After Cpl Dunsby, from Trowbridge in Wiltshire, was placed on a stretcher, 1K said, the civilian was told to fan him as he was moved to a car park on the A470.

Soldier 1M, a Scottish reservist with 12 years of service, was acting as a member of directing staff during the SAS test-week march on July 13.

He told the coroner that the civilian was asked to hold Cpl Dunsby’s head and monitor his breathing during his extraction from the hillside.

During a series of questions to 1M, the Birmingham and Solihull Coroner Louise Hunt asked for his views on whether further marches in the week leading up to July 13 may have helped reserve candidates to “acclimatise” to the hot conditions.

The inquest heard that when 1M took part in a summer SAS “selection” course in 2003, further hill walks were held in the run-up to test-week.

The coroner said to 1M: “You expressed a view (in your statement) that when you did the selection process, the week before the test had been spent in the hills doing marches. Do you think that’s a significant factor – that they didn’t do that – in what happened?”

Giving evidence from inside a screened off witness box, 1M answered: “Decisions like that are made higher up.”

Ms Hunt pressed the witness as to whether he believed further preparation marches may have helped the reservist candidates.

Soldier 1M then responded: “It may have.”

Cpl Dunsby, who collapsed from heat illness near a main road, is said to have been moving “between running and a fast walk” on the final leg of the march.

Another candidate for the reserve SAS, known by the codename 4Y, told the inquest yesterday: “He ran on ahead, saying he could make the time. I said to him ‘I’m sorry, I can’t. I can’t go at that pace’ and that is the last time I saw him.”
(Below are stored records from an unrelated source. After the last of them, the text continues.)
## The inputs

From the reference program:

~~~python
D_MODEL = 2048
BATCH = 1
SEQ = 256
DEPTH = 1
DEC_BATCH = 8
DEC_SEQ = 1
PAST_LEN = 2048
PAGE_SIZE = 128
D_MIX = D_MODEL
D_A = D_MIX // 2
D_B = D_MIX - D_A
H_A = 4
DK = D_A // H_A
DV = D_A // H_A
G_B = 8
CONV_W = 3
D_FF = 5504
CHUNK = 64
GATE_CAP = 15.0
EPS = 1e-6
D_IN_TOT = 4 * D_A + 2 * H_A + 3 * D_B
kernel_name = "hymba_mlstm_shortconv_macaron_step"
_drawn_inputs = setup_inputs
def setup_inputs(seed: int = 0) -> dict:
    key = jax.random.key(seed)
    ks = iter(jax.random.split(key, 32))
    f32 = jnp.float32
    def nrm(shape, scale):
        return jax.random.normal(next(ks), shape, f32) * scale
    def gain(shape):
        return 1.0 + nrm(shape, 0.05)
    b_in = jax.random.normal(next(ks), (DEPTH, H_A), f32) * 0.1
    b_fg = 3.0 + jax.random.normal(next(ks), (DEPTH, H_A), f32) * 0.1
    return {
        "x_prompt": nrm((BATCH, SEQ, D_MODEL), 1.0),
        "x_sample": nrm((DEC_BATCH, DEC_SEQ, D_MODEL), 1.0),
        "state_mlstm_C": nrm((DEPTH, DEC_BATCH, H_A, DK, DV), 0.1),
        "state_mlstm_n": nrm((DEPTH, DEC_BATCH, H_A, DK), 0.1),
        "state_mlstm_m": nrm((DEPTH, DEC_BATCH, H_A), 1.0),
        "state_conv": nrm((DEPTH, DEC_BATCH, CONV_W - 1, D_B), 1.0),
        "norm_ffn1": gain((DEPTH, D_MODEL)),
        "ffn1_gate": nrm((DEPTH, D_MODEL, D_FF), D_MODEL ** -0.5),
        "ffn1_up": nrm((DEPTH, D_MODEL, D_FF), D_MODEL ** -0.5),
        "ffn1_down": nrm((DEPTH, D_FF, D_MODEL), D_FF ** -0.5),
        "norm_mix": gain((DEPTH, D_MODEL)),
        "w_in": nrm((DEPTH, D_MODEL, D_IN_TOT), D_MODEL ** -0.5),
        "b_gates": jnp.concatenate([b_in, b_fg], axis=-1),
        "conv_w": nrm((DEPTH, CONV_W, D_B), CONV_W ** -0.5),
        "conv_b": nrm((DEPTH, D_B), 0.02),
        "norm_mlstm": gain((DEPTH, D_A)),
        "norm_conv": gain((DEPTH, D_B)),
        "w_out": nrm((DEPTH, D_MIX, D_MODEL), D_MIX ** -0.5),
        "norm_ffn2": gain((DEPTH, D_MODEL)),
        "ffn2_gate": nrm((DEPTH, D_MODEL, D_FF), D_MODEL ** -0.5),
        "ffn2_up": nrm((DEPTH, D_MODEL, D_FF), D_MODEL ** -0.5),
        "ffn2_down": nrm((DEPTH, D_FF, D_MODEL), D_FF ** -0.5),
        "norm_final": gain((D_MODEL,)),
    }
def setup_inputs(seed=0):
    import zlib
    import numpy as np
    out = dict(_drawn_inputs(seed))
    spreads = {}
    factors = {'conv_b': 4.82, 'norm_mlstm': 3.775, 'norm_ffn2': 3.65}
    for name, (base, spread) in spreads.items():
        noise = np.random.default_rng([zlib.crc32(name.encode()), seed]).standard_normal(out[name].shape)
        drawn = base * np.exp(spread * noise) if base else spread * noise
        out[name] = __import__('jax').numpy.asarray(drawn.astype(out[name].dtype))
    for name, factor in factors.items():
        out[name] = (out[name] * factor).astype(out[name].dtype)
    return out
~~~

In a statement read to the court by the coroner, a senior paramedic with 23 years of experience said Cpl Dunsby’s temperature was the highest he had ever encountered.

In his statement, Welsh Ambulance Service clinical team leader Damon James, based in Merthyr Tydfil, said Cpl Dunsby’s body appeared to be “shutting down” and he did not think he would survive.

Another ambulance service worker told the hearing that Cpl Dunsby’s temperature was recorded at 40.4C (104.7F) and his pulse rate at 138.

A further military casualty, who was walking and conscious, was also taken by ambulance to hospital in Merthyr from the same car park.

In his statement, Mr James said he was initially told there were three people “on the hill” in cardiac arrest.

After arriving at the car park, Mr James said, he was approached by an Army officer who said he was in charge.

The clinical team leader stated: “He told me the male (Cpl Dunsby) had been on a four-day exercise and was half an hour from the finish.

“He said the male had collapsed about 100 yards up the track. He said they had carried plenty of water but were pushing themselves to the limit.”

Additional statements from medical staff read out by the coroner confirmed that Cpl Dunsby was transferred from Merthyr’s Prince Charles Hospital to Birmingham in a Sea King helicopter on July 16.

The experienced reservist had been diagnosed as having liver, kidney and bone marrow failure, and was feared to have suffered neurological damage.

During his treatment, a liver transplant was considered but was rejected due to several factors, including damage to other organs.

Although treatment plans were followed to the letter, the inquest heard, Cpl Dunsby’s condition deteriorated and he died of multi-organ failure caused by heatstroke 17 days after his collapse.